Hoy no sólo nos encontramos frente a la ruptura social original. Nos enfrentamos también a los resultados físicos y sociales acumulados de esa ruptura: paisajes devastados, distritos urbanos ingobernables, focos de enfermedad, capas de hollín y kilómetros y kilómetros de barrios miserables estandarizados desparramándose por la periferia de las grandes ciudades y fusionándose con sus inútiles suburbios. En pocas palabras: un fracaso general y una derrota del esfuerzo civilizatorio.»
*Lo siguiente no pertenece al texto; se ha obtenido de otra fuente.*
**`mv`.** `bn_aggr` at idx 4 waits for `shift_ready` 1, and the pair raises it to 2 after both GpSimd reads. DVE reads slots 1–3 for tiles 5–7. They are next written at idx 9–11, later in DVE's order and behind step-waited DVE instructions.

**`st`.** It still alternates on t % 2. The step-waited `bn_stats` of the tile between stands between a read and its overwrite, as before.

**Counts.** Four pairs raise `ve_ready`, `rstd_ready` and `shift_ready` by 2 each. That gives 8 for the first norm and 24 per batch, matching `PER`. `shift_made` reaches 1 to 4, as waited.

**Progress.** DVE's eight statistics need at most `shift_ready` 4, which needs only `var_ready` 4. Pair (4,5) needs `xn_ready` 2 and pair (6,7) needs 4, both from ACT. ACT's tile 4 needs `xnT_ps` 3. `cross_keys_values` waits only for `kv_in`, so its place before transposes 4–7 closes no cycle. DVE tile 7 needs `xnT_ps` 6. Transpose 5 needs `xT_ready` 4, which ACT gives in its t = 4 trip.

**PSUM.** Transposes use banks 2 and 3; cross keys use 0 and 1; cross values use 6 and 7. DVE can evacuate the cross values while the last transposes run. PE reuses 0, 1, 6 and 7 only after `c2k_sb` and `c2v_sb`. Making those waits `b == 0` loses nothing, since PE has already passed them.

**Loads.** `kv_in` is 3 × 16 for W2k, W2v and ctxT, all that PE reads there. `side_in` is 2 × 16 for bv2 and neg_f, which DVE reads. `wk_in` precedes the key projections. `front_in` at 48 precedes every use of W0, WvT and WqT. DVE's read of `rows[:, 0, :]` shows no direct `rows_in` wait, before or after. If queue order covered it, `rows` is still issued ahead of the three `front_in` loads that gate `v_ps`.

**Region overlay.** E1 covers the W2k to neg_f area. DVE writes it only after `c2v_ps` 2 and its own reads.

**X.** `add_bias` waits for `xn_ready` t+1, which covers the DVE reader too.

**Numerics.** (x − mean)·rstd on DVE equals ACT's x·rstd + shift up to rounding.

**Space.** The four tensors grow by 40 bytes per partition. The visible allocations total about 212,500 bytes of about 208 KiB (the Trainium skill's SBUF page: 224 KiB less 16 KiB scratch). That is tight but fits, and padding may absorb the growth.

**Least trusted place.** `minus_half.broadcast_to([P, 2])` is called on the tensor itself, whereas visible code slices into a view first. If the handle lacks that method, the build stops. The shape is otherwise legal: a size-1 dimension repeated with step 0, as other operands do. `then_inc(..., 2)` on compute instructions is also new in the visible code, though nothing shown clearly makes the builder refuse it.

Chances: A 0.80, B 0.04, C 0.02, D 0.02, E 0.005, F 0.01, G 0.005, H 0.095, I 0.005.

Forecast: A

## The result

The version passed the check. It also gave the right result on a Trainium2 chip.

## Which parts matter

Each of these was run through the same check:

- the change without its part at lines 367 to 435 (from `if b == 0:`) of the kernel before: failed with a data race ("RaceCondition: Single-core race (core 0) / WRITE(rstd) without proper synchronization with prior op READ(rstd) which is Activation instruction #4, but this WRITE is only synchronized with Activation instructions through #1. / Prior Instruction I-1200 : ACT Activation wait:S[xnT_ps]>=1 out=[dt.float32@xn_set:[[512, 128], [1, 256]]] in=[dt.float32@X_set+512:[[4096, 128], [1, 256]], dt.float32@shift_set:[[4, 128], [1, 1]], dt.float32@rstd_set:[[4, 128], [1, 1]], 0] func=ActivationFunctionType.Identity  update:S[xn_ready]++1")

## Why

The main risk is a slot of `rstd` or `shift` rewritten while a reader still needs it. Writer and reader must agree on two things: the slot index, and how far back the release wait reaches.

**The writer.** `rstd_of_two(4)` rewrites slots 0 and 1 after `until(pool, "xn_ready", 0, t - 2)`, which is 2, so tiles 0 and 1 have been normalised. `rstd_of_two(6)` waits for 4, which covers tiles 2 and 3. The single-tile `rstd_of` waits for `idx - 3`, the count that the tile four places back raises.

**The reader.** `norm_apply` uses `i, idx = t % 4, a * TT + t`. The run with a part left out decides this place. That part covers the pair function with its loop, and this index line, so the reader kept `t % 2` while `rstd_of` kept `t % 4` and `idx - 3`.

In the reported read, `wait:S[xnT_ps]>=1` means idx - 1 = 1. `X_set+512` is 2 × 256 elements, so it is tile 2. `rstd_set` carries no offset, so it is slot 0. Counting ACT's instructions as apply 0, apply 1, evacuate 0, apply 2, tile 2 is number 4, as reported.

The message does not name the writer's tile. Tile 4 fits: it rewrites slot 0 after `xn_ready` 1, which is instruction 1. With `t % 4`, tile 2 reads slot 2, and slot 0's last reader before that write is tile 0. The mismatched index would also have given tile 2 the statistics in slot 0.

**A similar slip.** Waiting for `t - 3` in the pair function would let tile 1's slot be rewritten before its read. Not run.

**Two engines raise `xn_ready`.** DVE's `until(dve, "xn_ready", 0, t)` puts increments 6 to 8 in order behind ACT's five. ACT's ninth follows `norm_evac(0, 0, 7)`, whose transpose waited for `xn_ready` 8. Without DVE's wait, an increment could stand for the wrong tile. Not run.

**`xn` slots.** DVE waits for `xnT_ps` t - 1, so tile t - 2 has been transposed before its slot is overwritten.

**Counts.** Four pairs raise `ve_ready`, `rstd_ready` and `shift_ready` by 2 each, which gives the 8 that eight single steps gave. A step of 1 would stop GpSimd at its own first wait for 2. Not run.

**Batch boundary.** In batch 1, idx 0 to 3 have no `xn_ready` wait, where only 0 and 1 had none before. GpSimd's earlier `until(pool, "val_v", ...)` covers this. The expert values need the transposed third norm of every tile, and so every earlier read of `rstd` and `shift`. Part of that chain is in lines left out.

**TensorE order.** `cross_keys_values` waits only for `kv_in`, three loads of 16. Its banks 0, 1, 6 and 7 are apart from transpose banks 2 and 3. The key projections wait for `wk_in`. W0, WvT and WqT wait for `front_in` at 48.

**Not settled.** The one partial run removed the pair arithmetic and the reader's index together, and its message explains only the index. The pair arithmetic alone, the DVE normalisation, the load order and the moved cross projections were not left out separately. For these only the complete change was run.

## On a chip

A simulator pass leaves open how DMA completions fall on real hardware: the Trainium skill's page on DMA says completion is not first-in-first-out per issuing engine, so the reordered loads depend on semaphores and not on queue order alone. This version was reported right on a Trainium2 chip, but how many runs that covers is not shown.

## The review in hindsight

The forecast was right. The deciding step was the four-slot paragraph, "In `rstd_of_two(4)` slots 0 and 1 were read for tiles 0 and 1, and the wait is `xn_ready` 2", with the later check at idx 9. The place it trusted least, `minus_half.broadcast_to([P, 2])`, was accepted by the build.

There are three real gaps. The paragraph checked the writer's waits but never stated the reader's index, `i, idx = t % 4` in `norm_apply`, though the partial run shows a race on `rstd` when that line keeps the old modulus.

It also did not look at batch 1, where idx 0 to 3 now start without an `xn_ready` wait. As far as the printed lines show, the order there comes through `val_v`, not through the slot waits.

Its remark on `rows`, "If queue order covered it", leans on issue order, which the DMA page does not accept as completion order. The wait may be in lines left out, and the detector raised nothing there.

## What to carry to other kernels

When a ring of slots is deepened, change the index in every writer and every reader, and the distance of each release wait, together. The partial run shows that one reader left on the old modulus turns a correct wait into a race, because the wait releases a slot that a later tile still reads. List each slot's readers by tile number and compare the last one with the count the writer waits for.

Es cierto que las ciudades en los años 30 del siglo anterior no afrontaban su mejor momento: el hacinamiento de la ciudad industrial aún estaba presente y las propuestas del racionalismo arquitectónico (de Le Corbusier, vaya) de llevarse a los trabajadores al extrarradio y amontonarlos en piso sobre piso (como sucedió en general en Europa), o las de situarlos a lo largo de suburbios de casas unifamiliares (como sucedió en Estados Unidos) aún no habían empezado. Sin embargo, en Chicago en los años 30 ya surgía una nueva sociología urbana, la Escuela de Chicago, que empezaba a darse cuenta de que los habitantes de los barrios de la ciudad seguían tejiendo relaciones y creando comunidad, aunque lo hiciesen de modo distinto. El gran problema de Mumford es que no vio, o no quiso ver, que se crean tantos vínculos en un pueblo alemán medieval de mil habitantes como en un barrio conflictivo de Chicago o Nueva York: las relaciones son distintas, claro, el contexto también lo es, y la comunidad permite un conocimiento pleno de las personas (quién es quién y cuáles son sus circunstancias) que la ciudad no permite; pero las estructuras de acogida (citando a Duch) siguen ahí, abiertas a incorporar miembros a la comunidad sea en un pueblo, en una banda callejera de las 1313 que había en Chicago (The Gang, de Trasher) o en un taxi-dance hall (Paul Crassey) donde se puede pagar para bailar con chicas hermosas.
Mumford siempre vaticinó que sus estudios serían olvidados; según él, porque eran demasiado incómodos para su época, que no quería escuchar las verdades que él proclamaba. En el caso del urbanismo, lamentablemente, es posible que lo sean por su ceguera a aceptar como ciudad todo aquello que se alejaba de su elección particular.